The Controlled Substances Act that determines what is and is not a ‘controlled substance’ was made a law by Congress in 1970. It is underneath this law (and connected portions of the law) that the government has the authority to control the manufacture of and distribution throughout the country of any and all pharmaceutical substances. This law put into the effect the classification system that is commonly used today. These classifications are known as the Schedules. There are currently five schedule classes of drugs. In 1970 these schedules were classified and defined with varying degrees of importance. There are two government agencies which decide what classification schedule a drug is to be assigned, the DEA (Drug Enforcement Agency) and the FDA (Food and Drug Administration). There are rare exceptions in which Congress can pass a law into existence that classifies a drug into a schedule category it did not have otherwise.
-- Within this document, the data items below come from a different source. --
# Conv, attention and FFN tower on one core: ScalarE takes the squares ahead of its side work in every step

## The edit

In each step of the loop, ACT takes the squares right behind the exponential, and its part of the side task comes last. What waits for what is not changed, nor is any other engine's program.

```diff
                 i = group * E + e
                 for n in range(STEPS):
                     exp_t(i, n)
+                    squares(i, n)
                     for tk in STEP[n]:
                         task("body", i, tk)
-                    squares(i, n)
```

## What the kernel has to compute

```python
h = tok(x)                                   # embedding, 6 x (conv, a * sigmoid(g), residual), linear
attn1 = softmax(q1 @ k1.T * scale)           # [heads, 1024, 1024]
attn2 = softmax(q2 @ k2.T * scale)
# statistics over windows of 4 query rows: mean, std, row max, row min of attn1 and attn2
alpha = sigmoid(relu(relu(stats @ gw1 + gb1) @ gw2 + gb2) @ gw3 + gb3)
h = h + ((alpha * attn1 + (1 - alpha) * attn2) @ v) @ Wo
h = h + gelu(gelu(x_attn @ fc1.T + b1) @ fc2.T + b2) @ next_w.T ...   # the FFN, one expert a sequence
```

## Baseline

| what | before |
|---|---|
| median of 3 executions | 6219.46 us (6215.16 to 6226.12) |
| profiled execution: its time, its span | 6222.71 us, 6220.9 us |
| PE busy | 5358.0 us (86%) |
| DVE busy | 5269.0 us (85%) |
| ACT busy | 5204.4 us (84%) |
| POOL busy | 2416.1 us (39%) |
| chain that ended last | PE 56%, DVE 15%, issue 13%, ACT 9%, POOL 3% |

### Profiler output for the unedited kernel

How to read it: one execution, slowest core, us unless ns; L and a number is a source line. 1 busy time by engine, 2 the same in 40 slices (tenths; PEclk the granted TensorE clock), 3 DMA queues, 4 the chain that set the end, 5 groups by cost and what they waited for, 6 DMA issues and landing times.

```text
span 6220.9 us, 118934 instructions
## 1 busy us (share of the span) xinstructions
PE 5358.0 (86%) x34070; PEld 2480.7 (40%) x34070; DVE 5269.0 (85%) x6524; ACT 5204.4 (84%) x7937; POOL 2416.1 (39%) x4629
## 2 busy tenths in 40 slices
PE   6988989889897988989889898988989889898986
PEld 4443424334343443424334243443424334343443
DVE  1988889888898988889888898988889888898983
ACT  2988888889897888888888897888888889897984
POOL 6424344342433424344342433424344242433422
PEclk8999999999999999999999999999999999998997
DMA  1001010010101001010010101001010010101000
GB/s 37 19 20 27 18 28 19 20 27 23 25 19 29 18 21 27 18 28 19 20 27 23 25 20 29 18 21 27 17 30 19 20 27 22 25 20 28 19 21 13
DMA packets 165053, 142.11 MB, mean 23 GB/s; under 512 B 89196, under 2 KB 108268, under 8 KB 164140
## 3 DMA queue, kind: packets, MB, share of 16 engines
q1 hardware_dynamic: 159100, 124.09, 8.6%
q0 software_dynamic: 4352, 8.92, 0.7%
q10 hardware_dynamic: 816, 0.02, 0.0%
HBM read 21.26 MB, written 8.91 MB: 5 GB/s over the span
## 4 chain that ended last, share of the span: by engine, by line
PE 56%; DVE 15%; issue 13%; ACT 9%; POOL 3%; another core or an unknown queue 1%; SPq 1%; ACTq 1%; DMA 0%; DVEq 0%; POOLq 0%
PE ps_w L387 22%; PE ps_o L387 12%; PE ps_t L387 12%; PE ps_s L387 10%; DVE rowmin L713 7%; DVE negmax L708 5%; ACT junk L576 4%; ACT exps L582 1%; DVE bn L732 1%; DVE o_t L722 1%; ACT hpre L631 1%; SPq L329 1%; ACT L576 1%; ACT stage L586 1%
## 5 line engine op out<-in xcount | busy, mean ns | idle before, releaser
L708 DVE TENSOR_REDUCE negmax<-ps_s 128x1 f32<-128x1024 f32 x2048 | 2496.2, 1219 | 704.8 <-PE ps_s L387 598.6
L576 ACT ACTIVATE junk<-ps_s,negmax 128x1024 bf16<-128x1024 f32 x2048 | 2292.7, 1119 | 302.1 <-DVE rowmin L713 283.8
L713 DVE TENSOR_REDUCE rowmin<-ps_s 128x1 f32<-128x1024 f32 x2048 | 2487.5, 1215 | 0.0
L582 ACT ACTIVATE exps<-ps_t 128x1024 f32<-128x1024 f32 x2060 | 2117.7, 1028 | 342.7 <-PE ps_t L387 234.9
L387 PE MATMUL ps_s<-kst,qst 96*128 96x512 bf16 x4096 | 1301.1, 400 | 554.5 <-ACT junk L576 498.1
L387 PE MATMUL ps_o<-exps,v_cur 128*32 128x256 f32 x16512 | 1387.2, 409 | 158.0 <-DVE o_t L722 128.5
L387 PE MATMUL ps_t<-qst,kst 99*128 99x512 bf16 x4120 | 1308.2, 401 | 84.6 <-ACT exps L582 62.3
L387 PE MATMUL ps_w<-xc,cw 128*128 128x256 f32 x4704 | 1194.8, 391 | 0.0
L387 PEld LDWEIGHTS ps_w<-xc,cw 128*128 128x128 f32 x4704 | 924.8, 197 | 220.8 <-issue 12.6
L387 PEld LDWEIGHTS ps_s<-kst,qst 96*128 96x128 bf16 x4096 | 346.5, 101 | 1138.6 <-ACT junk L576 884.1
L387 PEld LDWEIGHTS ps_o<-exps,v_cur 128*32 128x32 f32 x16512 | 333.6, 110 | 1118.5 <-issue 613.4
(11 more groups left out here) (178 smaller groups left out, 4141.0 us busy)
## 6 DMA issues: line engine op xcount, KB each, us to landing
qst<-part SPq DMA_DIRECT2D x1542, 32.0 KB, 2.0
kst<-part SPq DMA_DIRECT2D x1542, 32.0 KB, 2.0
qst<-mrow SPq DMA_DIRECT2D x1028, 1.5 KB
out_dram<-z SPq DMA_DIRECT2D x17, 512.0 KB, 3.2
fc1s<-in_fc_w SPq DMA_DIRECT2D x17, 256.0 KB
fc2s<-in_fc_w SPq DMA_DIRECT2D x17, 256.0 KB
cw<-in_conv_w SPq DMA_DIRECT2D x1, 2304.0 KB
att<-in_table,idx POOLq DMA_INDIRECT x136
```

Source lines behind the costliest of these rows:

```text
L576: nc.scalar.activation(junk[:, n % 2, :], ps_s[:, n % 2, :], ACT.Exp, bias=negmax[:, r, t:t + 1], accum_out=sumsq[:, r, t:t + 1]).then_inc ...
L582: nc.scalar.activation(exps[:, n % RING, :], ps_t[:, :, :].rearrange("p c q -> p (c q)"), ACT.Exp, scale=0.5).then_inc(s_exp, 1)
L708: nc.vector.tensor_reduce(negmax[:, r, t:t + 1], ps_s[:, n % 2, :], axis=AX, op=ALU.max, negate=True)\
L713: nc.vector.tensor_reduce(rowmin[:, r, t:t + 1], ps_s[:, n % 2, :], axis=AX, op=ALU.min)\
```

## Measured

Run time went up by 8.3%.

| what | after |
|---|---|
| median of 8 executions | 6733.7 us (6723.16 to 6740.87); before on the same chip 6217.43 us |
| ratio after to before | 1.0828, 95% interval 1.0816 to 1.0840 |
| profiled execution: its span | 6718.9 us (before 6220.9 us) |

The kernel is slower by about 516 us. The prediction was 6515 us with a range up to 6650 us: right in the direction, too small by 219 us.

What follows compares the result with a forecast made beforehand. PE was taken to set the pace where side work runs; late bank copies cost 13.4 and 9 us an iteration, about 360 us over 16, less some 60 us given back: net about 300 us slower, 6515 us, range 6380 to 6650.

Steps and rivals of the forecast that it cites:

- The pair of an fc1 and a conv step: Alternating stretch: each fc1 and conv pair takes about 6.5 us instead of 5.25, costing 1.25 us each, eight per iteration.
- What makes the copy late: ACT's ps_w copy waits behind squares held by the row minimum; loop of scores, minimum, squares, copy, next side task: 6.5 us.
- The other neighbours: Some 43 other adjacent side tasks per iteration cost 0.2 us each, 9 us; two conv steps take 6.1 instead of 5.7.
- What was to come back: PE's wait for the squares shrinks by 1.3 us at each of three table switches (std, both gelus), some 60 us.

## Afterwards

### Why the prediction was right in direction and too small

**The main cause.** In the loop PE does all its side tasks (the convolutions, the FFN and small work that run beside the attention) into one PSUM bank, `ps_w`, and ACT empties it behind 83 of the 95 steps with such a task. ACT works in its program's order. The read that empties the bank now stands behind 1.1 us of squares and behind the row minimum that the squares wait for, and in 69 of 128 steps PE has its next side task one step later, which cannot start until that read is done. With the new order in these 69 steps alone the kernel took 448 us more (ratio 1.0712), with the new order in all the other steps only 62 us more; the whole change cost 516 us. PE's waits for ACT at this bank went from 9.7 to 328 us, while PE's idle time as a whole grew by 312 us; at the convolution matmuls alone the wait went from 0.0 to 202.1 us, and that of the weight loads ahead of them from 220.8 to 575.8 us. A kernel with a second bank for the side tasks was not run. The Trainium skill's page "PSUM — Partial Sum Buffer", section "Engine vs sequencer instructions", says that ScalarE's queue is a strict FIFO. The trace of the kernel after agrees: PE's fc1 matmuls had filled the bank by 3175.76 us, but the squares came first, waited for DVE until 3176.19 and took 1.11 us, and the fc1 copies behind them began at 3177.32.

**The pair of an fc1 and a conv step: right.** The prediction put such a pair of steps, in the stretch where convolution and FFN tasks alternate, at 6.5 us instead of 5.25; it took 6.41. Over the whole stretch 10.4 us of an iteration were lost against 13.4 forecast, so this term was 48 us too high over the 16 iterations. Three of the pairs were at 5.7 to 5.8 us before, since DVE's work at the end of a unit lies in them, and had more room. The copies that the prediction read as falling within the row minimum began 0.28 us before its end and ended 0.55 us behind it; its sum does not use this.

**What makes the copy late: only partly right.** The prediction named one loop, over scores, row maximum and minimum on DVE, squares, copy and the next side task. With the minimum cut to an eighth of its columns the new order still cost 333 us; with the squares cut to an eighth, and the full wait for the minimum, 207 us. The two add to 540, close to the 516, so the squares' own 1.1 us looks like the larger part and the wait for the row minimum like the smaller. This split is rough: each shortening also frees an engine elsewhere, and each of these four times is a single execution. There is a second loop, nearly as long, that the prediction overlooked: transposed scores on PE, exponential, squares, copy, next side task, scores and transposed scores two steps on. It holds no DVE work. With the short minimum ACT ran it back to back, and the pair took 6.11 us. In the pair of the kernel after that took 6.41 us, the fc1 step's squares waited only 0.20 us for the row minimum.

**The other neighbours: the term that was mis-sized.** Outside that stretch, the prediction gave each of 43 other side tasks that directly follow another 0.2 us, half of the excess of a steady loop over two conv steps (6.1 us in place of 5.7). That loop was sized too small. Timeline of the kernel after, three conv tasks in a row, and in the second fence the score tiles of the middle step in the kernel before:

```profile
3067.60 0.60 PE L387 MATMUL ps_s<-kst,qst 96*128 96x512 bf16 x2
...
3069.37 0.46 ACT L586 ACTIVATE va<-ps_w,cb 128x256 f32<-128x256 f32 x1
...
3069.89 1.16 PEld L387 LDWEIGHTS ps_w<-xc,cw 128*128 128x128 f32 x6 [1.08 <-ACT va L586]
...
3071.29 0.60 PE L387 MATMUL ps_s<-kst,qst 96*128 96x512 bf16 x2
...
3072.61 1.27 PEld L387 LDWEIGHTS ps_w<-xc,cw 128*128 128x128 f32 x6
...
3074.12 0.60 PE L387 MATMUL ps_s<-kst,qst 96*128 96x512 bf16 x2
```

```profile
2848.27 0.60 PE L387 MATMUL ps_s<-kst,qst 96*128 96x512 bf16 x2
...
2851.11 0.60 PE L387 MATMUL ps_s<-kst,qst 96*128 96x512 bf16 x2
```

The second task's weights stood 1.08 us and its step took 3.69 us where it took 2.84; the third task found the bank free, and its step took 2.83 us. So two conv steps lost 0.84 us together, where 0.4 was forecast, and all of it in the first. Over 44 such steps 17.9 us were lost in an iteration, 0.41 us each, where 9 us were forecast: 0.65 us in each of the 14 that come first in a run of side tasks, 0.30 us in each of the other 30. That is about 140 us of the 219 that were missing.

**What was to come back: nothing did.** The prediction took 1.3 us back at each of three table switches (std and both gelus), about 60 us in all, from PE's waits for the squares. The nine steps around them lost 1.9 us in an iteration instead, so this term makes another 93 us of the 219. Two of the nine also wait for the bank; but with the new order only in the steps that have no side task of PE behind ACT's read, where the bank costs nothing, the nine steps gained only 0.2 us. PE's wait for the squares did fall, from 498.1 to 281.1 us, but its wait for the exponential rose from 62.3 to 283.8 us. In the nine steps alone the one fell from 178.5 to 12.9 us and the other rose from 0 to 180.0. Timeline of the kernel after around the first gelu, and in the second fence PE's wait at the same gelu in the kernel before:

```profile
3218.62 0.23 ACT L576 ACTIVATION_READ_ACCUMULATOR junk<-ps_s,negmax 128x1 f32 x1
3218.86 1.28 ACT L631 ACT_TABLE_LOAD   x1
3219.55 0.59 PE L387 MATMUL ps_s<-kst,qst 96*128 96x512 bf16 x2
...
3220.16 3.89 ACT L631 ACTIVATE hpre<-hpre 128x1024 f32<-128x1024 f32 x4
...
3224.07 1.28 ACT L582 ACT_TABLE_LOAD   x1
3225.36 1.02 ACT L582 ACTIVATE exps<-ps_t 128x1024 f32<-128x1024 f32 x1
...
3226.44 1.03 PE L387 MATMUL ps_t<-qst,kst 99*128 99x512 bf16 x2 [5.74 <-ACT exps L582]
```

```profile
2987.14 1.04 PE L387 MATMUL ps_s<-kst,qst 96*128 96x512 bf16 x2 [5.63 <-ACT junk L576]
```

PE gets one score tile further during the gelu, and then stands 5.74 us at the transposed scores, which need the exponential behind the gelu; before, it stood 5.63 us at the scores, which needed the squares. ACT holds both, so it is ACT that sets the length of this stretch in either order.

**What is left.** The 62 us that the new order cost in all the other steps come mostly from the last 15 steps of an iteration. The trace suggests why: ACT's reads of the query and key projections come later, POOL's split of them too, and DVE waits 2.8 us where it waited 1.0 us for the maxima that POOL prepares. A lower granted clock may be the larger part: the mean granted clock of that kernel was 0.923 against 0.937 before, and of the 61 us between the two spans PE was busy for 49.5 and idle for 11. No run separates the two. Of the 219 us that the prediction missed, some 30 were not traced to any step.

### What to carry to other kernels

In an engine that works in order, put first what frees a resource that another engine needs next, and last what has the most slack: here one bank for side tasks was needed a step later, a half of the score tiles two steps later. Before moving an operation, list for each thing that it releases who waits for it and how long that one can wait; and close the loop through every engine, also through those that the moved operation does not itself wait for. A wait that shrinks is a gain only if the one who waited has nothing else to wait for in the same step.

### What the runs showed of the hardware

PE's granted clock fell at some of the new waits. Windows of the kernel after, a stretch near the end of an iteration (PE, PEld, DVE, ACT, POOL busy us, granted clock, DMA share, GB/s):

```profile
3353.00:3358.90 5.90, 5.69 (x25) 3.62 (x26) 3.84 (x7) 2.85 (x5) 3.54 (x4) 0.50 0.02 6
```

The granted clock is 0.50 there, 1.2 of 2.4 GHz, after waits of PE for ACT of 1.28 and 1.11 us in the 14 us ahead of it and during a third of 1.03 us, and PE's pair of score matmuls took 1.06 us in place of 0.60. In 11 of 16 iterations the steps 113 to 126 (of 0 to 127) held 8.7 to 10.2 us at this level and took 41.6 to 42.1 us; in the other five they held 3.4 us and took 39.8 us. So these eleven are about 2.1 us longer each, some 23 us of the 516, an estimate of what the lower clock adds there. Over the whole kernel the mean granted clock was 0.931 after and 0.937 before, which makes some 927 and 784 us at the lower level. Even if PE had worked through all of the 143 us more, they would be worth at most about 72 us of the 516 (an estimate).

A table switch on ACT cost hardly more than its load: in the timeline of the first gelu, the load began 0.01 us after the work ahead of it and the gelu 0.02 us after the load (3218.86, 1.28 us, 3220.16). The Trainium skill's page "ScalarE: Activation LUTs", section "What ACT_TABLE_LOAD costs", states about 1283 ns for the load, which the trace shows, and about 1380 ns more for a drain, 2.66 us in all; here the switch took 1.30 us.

An example of this was when Congress passed a law in 2000 classifying a drug known as GHB (or gamma hydroxy butyrate) as a schedule 1 substance because of its large prevalence on college campuses being used as a ‘date rape’ drug.

The criteria for classification is a lengthy list, but the main points that must be observed before something can be classified are what potential a drug has for abuse by a patient, what if any currently accepted medical uses the drug has, and whether or not the drug is classified by any other country as being a dangerous one (which also includes whether or not the drug is listed in any international treaties the US currently has).